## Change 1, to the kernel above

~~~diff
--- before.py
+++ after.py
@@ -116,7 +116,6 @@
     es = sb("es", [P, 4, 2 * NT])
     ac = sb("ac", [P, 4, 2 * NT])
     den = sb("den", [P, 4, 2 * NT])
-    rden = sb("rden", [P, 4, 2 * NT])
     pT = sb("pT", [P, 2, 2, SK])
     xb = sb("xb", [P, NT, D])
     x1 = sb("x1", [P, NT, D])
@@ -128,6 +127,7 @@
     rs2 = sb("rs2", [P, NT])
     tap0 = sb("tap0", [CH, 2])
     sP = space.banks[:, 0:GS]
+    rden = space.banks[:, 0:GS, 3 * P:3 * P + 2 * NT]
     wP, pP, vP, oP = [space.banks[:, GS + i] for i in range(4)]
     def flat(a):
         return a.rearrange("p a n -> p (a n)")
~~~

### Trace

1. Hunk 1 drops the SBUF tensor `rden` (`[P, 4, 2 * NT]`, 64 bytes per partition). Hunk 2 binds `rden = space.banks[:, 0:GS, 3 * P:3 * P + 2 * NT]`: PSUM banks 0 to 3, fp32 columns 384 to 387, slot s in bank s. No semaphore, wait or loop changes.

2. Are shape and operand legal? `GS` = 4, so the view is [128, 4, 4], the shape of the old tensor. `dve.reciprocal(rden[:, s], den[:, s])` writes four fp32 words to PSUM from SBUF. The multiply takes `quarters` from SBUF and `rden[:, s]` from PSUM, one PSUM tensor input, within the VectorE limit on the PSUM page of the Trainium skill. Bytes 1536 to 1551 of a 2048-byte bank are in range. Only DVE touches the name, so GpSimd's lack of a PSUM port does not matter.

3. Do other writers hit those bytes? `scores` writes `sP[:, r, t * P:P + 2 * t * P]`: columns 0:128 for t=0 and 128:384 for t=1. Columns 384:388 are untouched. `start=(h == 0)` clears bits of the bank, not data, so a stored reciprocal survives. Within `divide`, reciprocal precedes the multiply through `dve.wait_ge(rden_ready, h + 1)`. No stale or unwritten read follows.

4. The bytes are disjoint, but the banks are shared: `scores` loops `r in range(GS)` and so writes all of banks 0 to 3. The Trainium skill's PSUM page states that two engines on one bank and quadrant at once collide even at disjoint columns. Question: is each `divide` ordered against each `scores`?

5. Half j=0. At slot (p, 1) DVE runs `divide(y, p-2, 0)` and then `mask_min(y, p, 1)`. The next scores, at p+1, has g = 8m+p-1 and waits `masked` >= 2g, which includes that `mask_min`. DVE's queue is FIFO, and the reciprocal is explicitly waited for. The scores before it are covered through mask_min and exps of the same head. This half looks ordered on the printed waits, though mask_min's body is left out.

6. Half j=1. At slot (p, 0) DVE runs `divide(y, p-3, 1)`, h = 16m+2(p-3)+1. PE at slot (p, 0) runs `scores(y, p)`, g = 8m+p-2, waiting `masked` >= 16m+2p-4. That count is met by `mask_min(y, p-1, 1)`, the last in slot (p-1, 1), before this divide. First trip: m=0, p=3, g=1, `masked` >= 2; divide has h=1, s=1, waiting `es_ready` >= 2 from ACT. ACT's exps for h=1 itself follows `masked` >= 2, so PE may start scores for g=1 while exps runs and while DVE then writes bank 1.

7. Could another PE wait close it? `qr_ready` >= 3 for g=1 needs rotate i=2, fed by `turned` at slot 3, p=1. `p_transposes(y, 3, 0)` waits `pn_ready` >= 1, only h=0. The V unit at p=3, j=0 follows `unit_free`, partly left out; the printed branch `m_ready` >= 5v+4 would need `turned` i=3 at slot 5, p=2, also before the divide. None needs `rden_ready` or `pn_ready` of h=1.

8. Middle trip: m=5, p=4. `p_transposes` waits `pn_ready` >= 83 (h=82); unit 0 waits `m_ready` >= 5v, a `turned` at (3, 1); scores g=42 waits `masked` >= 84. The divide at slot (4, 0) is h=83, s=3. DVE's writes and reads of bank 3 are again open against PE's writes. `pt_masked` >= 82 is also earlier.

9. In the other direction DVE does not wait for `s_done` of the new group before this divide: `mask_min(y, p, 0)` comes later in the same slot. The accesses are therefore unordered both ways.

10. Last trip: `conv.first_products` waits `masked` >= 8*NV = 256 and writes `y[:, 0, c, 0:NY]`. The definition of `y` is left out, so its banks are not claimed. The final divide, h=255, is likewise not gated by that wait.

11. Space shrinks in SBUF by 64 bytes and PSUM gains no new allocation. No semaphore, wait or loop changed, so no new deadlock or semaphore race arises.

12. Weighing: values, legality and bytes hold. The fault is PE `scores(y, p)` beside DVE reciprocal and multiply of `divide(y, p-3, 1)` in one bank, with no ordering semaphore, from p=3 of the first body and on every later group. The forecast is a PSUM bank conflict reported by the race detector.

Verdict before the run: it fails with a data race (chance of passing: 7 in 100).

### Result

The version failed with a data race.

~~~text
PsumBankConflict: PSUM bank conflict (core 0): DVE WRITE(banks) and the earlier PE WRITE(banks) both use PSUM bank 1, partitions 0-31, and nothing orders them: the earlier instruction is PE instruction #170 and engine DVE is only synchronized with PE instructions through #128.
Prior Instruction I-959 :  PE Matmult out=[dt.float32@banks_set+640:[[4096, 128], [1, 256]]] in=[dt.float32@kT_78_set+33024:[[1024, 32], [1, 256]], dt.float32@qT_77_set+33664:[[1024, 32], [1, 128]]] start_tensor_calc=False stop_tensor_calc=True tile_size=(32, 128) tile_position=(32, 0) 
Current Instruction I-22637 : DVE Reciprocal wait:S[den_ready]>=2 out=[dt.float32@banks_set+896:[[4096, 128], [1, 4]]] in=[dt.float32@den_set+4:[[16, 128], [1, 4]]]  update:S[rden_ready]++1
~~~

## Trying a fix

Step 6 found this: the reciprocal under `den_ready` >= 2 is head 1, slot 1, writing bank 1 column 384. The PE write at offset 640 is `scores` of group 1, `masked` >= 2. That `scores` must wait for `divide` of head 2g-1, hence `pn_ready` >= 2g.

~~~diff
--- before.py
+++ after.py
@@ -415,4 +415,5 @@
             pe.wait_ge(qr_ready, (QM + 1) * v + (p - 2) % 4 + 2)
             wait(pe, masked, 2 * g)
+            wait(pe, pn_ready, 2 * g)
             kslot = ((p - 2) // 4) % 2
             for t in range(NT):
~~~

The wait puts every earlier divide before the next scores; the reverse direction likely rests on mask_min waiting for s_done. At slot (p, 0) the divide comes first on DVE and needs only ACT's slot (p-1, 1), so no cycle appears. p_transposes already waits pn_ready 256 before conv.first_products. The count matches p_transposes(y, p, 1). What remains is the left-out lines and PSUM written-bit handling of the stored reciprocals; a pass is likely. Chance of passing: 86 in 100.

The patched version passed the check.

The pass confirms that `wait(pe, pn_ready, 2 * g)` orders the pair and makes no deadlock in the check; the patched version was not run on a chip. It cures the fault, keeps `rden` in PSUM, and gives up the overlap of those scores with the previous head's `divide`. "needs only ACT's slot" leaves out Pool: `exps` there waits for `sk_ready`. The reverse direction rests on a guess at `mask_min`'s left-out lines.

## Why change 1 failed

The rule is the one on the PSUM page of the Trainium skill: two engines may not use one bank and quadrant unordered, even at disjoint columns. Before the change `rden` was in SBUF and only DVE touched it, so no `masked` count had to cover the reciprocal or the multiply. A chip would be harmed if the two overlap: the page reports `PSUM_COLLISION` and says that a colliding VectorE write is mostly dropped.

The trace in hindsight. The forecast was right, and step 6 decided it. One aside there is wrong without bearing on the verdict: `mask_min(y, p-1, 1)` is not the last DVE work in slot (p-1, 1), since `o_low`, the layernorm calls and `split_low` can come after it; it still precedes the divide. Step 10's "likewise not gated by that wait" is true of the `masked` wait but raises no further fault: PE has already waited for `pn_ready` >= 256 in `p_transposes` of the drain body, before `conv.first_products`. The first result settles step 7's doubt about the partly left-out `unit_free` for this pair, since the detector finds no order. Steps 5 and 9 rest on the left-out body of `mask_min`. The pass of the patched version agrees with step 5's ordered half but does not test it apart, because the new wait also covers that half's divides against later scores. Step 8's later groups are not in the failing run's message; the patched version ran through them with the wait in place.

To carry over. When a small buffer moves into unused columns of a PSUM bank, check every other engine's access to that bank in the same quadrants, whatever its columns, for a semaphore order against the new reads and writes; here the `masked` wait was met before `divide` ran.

━━━━━━━━━━━━━━━━━━━━━━━━━━━━━━

● Directions
Copy exactly the lines that run from the first line of the data to the line containing "[P, 2, 2, SK])", please, with both ends included and nothing else.

● Exercise output
## Change 1, to the kernel above

~~~diff
--- before.py
+++ after.py
@@ -116,7 +116,6 @@
     es = sb("es", [P, 4, 2 * NT])
     ac = sb("ac", [P, 4, 2 * NT])
     den = sb("den", [P, 4, 2 * NT])
-    rden = sb("rden", [P, 4, 2 * NT])
     pT = sb("pT", [P, 2, 2, SK])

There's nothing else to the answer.